Methodology: For this study we synthesized polymerized hemoglobin (PolyHb), an HBOC currently undergoing development as a red blood cell substitute and chemosensitizer. During the synthesis of PolyHb, we can control the O₂ concentration within the reactor to effectively lock the PolyHb either in the high affinity relaxed quaternary state or the low affinity tense quaternary state. For this study, a library of PolyHbs was synthesized with varying sizes and O₂ affinities for use in animal studies. The measured biophysical properties including O₂ equilibrium, deoxygenation kinetics, rheology, and hydrodynamic radius of the resulting PolyHbs were used as parameters for computational simulations of O₂ delivery throughout the tumor vasculature. For the simulations, three-dimensional vascularized tumor constructs were stochastically generated within simulated 6 mm synthetic arterio-venous networks of vasculature within the host tissue. Each of these networks include vessels from the arterial (100 μm ID) to the capillary (2.5 μm ID) scale. We then used these systems to incorporate the effects of the initial tumor position relative to the arteries and veins within the microenvironments of the host tissue. Each tumor construct was generated in a multi-scale model of multiphasic tumor expansion coupled with vessel growth, adaptation, co-option, and regression. Following the simulated growth, we computationally evaluated the enhanced O₂ transport and delivery throughout the tumor vascular networks facilitated by systemic treatment with either the high or low affinity PolyHbs. The computational model developed here was validated with intravital microscopy within a mouse chamber window model. Mice were transfused with either the low or high affinity PolyHbs. The changes in blood flow, vascular morphology, and the O₂ concentration distributions within the vasculature and tissue spaces were each measured and compared with the simulated tumor systems to validate accurate performance of the simulated tumor systems. Once validated, the data from the simulation was used to compute averaged macro-scale tumor properties such as regional blood flow, tissue hemoglobin concentration, vascular oxygen saturation, and hypoxic volume. We were then able to examine how coadministration of low and high affinity PolyHb would modulate tumor growth and chemotherapeutic effectiveness in animal tumor models.

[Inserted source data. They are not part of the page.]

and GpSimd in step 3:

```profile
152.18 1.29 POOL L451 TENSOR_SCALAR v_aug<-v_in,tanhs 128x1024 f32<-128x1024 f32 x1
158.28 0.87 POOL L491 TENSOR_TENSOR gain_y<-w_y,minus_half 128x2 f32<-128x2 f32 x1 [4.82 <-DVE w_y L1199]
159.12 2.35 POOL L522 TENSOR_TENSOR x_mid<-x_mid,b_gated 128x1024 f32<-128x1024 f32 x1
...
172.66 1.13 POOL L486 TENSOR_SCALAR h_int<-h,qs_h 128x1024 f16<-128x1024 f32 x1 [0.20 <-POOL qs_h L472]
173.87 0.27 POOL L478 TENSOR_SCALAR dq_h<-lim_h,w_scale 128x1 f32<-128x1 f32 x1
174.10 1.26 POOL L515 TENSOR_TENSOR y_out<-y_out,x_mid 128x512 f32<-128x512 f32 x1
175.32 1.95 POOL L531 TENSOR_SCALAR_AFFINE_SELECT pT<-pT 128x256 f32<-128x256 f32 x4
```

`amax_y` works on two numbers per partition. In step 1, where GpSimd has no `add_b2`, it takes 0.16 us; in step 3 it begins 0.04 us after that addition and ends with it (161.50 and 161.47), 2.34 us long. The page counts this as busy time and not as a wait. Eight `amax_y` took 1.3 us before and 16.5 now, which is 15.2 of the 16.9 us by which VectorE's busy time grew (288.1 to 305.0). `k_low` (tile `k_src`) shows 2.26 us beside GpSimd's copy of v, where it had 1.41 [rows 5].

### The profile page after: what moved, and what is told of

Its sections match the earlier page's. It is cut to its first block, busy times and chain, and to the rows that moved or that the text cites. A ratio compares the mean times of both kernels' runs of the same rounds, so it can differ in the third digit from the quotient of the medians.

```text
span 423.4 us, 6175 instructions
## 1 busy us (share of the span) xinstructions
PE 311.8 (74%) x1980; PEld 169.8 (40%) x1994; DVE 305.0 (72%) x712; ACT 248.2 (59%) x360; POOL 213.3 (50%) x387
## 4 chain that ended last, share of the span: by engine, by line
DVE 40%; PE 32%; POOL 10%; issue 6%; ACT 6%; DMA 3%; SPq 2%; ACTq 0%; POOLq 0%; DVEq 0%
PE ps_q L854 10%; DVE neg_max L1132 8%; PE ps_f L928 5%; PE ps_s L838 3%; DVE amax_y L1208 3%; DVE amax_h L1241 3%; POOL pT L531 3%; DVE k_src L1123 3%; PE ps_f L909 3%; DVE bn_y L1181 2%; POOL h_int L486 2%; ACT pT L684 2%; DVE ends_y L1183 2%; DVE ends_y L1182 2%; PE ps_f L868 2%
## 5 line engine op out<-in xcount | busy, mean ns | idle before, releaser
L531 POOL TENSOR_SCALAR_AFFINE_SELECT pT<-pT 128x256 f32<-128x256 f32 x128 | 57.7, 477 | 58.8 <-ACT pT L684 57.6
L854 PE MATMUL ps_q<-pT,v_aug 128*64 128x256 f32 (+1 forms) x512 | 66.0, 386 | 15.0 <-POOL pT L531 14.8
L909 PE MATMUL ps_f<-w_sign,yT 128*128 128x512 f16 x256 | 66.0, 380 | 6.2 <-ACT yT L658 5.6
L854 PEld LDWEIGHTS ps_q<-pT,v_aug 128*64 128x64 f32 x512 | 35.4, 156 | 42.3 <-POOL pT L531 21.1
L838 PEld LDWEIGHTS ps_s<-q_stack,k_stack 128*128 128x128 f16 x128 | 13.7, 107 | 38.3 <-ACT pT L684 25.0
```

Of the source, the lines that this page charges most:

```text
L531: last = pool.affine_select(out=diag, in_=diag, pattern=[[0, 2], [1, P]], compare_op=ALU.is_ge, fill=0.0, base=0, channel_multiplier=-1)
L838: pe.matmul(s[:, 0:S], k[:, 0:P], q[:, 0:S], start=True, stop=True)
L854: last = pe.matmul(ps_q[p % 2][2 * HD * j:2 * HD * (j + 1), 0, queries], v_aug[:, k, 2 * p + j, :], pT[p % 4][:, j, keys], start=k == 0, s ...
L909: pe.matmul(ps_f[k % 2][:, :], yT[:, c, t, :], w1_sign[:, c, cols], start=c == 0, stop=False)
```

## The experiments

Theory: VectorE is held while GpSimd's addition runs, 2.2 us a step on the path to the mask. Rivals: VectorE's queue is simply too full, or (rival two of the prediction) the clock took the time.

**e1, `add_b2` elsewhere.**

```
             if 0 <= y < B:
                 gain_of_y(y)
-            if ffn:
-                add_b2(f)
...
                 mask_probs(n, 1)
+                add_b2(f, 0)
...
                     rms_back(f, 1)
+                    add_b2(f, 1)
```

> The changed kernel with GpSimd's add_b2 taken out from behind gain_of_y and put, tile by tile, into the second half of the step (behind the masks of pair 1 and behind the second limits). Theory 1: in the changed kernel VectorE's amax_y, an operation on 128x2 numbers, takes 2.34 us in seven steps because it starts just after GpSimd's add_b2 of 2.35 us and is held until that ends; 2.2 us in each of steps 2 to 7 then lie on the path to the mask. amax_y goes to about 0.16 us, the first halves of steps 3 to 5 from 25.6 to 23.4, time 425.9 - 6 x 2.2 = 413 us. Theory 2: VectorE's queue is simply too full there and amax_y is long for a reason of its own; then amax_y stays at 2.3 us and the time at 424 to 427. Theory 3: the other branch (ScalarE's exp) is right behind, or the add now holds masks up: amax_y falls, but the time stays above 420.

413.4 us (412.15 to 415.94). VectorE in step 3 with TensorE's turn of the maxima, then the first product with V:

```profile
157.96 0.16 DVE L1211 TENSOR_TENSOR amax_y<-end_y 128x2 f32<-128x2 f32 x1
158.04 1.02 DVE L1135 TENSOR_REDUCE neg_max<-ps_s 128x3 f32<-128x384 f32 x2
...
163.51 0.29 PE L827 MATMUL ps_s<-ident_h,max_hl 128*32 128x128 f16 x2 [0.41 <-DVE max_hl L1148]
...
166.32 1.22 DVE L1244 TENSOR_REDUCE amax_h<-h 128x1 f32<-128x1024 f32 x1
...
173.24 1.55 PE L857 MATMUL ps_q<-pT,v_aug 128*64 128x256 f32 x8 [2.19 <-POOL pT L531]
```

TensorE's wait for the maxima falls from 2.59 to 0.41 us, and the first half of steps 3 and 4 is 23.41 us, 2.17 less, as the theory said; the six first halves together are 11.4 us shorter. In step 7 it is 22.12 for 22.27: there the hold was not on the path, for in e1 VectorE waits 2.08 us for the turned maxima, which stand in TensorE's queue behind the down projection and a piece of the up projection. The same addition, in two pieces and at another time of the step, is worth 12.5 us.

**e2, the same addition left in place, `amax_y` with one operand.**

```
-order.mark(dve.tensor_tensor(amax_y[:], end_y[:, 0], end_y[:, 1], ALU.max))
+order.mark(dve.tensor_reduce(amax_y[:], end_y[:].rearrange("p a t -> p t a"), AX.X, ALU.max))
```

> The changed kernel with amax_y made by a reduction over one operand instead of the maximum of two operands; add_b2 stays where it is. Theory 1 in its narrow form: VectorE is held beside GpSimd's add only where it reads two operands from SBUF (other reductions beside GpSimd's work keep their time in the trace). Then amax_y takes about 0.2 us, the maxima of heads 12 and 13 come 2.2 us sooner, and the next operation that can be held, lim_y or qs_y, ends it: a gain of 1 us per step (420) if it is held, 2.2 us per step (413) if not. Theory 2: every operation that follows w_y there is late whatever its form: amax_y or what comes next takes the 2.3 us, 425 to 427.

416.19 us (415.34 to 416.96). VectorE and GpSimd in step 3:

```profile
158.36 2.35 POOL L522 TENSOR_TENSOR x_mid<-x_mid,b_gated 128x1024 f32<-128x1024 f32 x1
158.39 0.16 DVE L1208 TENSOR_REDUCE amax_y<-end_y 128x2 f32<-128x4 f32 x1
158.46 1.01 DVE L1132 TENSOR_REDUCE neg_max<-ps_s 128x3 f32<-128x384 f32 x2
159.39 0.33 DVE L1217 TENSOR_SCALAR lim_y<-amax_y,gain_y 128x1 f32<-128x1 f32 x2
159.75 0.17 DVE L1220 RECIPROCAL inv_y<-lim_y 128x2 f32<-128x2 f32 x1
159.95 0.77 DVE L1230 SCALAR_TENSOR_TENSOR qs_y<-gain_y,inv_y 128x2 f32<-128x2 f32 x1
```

Results and Conclusions: Despite variations in the O₂ equilibrium between the low and high affinity PolyHbs, both facilitate exponential increases in O₂ delivery under hypoxic conditions (pO₂ < 10 mm Hg). With these increases in O₂ delivery, both species are expected to modulate O₂ delivery to hypoxic tumors. When these species were analyzed in the simulated system, treatment of hypoxic tumors resulted in decreased hypoxia. This was confirmed with intravital microscopy measurements and a decrease in the tumor growth rate. In contrast, we found that transfusion of PolyHb to normoxic tumors resulted in increased hypoxic volume. Animal models of PolyHb treatment of normoxic tumors resulted in increased tumor expansion. This indicates that the simulated model can be used to predict target tissue types for PolyHb treatment. Additionally, we found that increases in the tissue hemoglobin concentration and regional blood flow would lead to improved oxygenation. Taken together, the resulting multiscale fluid and mass transport simulation of the tumor vascular architecture is a powerful tool to relate clinically measurable tumor parameters as predictors for therapeutic effectiveness when designing HBOC co-administered chemo-therapy regimens.